A folk tune, like whisky, is fine straight-up. But it can take a good mixer too. The Fergus McCreadie Trio serve a knockout punch of traditionally-infused jazz that slips in your ear like a good malt goes over the thrapple, then sets your heart alight with the exquisite afterglow of places, times and moods. I could rave on about the awards and accolades that have been heaped on this young man and his group, but that’s all been said before. The point it, this guy is seriously good, like a favourite dram.
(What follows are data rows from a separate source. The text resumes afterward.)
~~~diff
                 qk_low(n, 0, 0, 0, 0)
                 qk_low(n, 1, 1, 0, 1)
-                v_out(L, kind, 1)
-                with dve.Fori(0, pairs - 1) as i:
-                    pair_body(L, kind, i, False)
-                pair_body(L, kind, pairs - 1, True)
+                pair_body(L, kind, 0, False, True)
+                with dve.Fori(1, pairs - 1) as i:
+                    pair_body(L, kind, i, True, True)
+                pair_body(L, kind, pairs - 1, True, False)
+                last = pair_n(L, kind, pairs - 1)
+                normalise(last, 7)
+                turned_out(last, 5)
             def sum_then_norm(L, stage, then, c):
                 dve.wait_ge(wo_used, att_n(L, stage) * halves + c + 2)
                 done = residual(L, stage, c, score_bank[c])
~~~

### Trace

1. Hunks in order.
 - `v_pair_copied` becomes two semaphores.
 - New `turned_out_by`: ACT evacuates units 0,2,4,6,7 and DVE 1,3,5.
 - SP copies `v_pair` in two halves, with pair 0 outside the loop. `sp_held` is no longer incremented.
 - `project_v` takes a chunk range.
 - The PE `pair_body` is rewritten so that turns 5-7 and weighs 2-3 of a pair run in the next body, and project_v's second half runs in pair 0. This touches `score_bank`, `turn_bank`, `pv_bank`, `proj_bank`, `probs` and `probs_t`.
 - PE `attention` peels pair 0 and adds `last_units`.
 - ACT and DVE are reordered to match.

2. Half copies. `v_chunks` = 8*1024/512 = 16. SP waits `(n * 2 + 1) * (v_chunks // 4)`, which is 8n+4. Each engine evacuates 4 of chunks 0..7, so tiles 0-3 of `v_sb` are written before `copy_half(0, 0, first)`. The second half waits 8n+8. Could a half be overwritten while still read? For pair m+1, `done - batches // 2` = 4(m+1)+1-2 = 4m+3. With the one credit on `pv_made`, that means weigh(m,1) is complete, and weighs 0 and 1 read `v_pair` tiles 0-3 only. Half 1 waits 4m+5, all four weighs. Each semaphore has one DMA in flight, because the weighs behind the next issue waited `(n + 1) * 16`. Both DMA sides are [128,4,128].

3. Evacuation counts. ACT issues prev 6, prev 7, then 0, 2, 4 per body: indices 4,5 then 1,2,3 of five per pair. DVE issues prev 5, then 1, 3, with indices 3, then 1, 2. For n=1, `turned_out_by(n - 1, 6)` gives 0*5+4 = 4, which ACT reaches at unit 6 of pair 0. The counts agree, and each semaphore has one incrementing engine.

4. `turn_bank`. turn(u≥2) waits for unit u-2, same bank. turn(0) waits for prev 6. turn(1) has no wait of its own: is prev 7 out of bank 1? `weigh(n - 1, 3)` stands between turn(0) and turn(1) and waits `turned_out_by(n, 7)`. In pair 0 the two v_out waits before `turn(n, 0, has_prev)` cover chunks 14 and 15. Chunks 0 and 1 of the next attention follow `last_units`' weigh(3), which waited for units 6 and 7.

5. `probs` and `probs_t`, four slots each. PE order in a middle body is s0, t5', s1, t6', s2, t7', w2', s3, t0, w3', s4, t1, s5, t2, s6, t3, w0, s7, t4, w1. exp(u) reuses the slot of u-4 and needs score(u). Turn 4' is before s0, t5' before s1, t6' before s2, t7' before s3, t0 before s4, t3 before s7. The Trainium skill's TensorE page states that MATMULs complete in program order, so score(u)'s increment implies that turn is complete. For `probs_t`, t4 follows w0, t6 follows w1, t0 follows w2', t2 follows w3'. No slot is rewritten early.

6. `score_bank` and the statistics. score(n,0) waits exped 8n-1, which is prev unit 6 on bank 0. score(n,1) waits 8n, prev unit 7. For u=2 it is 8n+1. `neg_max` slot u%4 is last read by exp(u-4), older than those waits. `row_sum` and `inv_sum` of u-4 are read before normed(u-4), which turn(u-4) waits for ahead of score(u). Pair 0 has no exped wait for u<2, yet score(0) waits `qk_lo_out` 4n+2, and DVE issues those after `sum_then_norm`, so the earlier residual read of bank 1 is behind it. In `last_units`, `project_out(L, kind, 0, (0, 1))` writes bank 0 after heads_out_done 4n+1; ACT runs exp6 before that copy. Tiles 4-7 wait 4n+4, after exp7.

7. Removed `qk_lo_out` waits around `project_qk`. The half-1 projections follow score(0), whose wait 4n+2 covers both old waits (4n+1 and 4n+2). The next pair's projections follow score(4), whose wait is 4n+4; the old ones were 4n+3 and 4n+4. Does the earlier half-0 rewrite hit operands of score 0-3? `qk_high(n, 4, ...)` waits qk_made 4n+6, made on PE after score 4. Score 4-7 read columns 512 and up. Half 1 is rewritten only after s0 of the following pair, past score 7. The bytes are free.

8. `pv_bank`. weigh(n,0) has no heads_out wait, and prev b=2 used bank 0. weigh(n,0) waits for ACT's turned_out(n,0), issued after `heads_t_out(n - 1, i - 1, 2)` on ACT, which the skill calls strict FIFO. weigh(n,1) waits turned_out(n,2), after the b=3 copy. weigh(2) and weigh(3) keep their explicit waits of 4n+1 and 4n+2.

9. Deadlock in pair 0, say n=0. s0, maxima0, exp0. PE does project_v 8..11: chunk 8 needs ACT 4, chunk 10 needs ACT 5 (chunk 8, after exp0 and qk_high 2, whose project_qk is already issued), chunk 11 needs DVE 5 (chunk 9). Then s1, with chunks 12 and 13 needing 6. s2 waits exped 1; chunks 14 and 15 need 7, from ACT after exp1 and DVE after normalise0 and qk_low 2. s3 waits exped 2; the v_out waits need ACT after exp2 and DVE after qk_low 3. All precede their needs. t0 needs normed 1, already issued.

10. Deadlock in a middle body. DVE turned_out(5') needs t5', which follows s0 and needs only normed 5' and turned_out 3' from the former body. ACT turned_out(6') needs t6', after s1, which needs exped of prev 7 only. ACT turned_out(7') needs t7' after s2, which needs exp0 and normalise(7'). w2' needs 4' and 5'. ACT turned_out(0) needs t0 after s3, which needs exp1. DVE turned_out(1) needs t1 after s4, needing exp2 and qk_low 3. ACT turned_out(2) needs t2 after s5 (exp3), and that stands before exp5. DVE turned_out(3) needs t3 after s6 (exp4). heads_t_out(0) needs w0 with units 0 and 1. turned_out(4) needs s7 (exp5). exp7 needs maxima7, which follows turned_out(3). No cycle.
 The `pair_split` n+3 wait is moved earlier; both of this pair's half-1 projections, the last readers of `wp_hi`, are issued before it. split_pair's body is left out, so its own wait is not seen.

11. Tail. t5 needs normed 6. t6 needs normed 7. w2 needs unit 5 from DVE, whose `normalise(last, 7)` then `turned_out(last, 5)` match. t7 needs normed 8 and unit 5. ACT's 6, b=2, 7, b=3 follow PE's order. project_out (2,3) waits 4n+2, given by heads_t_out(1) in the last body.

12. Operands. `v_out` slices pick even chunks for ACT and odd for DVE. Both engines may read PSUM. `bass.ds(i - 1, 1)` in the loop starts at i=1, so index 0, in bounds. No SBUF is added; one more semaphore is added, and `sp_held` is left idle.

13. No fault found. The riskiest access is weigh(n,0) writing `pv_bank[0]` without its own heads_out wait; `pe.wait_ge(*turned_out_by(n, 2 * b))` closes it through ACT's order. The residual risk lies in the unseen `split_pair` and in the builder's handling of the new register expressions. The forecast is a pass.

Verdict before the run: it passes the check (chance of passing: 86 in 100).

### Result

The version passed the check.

The Trio’s first number of the evening was perhaps fittingly titled ‘Ardbeg’, after the Islay Distillery. A simple piano melody from McCreadie drifts effortlessly over David Bowden’s understated bass, with Stephen Henderson’s percussion rolling and glinting throughout, like sea-shimmer. McCreadie has a gift for distilling the essence of landscapes into the mood of a composition. Most of the pieces from the Trio’s debut album, ‘Turas’ (Gaelic for ‘journey’ or ‘tour’) are inspired by places in Scotland that McCreadie has visited and drawn inspiration from. In particular, ‘Hillfoot Glen’ is a funk inflected hustle of a Scottish ‘Harlem River Drive’ with some lighting fast piano arpeggios over a driving snare drum rhythm. The trio are so tight on this one it’s thrilling.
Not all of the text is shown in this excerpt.